I think that Fitzgerald's feelings about the American ideals in the 1920s were decidedly negative and I highly doubt that The Great Gatsby celebrates those ideals in any way. Reading the book for the first time is an overwhelming experience, and the dazzling images of grandeur that the book invokes at nearly every turn can be blinding and alluring. Initially, I, too, wondered if this story embraces the high and exciting lifestyle of the wealthy in those days, which is part of what makes this book so impressive. The Great Gatsby perfectly describes the romping and glimmering world of the rich in the 1920s and even lets the audience grow fond of it before declaring in no uncertain terms that all this money and brilliance masks a brutal and harsh reality.

Fitzgerald wrote a wonderful social commentary about the age he was living in, yet it doesn't entirely qualify as a satire. While the story clearly possesses some satirical elements, perhaps most clearly present in the character of Tom Buchanan, it lacks the immense and comical irony that is so often in other famous works of satire, such as The Importance of Being Earnest and An Ideal Husband by Oscar Wilde. 

“In matters of grave importance, style, not sincerity, is the vital thing.” 

“I never change, except in my affections.” 

Both these quotes from the third act of The Importance of Being Earnest embody the dual function of a satire: to be humorous while simultaneously surprisingly accurate about the true nature of some aspect of society. To be totally fair, some of Tom Buchanan's lines are funny to a certain degree because of their utter stupidity. 

“'This idea is that we’re Nordics. I am, and you are, and you are, and ——' After an infinitesimal hesitation he included Daisy with a slight nod, and she winked at me again. '— And we’ve produced all the things that go to make civilization — oh, science and art, and all that. Do you see?'”

This is a quote from chapter 1 of The Great Gatsby and it is of Tom explaining why, for some faux scientific reason, the "white race" is superior. In the very next paragraph Nick remarks to himself that there was something pathetic about it all. Indeed, Tom's various racist and sexist lines are moderately funny, mostly because of their extreme and idiotic absurdity. Even Daisy is shown to find his ridiculous remarks mildly entertaining. Yet, more than anything, these lines are understandably offensive and unsettling, especially when one considers that Nick is "friends" with this horrible man. 

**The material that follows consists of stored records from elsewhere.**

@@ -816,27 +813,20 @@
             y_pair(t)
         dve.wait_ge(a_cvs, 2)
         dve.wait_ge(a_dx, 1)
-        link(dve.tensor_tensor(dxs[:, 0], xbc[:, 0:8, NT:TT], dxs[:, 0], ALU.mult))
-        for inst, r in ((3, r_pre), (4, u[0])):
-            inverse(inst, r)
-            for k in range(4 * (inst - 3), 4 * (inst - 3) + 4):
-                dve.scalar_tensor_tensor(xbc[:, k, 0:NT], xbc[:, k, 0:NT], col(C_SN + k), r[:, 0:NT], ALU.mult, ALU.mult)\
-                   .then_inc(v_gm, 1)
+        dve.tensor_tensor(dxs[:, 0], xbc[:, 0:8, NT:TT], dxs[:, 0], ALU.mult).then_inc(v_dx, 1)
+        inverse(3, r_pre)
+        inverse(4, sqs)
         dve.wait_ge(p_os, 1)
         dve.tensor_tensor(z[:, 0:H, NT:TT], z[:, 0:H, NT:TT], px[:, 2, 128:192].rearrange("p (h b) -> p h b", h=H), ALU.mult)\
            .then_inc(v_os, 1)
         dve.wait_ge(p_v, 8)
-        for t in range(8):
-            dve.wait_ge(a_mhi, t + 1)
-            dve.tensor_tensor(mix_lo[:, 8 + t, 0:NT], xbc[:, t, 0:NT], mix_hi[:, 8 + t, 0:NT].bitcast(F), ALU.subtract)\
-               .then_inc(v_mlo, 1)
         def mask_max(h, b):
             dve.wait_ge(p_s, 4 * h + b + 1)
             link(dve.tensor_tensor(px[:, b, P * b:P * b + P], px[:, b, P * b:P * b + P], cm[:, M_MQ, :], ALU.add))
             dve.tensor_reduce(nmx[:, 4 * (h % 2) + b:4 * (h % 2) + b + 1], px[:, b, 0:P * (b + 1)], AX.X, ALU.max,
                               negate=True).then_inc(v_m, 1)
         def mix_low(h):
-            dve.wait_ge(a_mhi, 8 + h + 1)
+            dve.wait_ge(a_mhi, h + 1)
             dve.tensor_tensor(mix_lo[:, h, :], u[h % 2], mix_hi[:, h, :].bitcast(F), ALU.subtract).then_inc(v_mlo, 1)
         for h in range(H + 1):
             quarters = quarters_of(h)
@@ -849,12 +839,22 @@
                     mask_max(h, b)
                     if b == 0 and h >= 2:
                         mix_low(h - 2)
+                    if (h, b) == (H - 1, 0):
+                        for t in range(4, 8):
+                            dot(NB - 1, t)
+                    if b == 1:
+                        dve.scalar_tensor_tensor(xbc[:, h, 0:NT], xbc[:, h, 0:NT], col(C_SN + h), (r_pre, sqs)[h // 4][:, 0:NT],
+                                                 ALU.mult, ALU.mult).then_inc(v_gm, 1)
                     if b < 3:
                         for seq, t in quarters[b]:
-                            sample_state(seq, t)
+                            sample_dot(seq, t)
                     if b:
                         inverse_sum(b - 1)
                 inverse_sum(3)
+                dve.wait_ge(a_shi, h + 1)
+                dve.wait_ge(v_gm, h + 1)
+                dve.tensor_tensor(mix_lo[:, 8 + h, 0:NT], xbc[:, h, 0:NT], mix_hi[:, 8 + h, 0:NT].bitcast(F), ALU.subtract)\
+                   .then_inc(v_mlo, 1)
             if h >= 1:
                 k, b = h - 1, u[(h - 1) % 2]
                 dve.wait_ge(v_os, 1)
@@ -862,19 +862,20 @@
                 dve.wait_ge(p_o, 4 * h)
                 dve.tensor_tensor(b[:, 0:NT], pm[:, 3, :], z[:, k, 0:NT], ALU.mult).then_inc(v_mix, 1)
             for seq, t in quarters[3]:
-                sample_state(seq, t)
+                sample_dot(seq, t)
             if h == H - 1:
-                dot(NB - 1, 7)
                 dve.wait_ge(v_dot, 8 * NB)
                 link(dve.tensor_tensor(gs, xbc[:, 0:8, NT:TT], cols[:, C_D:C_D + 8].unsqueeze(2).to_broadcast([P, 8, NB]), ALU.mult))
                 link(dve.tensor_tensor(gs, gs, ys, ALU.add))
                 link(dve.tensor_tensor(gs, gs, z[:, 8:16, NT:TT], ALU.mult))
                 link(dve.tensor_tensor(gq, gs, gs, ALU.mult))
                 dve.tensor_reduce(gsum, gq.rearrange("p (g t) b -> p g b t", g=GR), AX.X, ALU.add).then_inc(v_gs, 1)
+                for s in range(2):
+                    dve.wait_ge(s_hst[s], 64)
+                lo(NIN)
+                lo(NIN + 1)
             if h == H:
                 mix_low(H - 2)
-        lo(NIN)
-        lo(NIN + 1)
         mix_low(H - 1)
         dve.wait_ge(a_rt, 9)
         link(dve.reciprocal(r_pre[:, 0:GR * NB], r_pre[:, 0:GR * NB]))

Although some might disagree, this story is far too grim and hopeless to qualify as a true satire. The social commentary inherent in The Great Gatsby is powerful and immensely striking, yet for vastly different reasons than that of social commentaries like The Importance of Being Earnest and An Ideal Husband. Both of these stories have happy endings and are comedies by nature. The Great Gatsby ends with two deaths and with Nick Carraway leaving West Egg. The story, despite some of its humorous dialogue, is ultimately nearer to a great tragedy than to a comedy.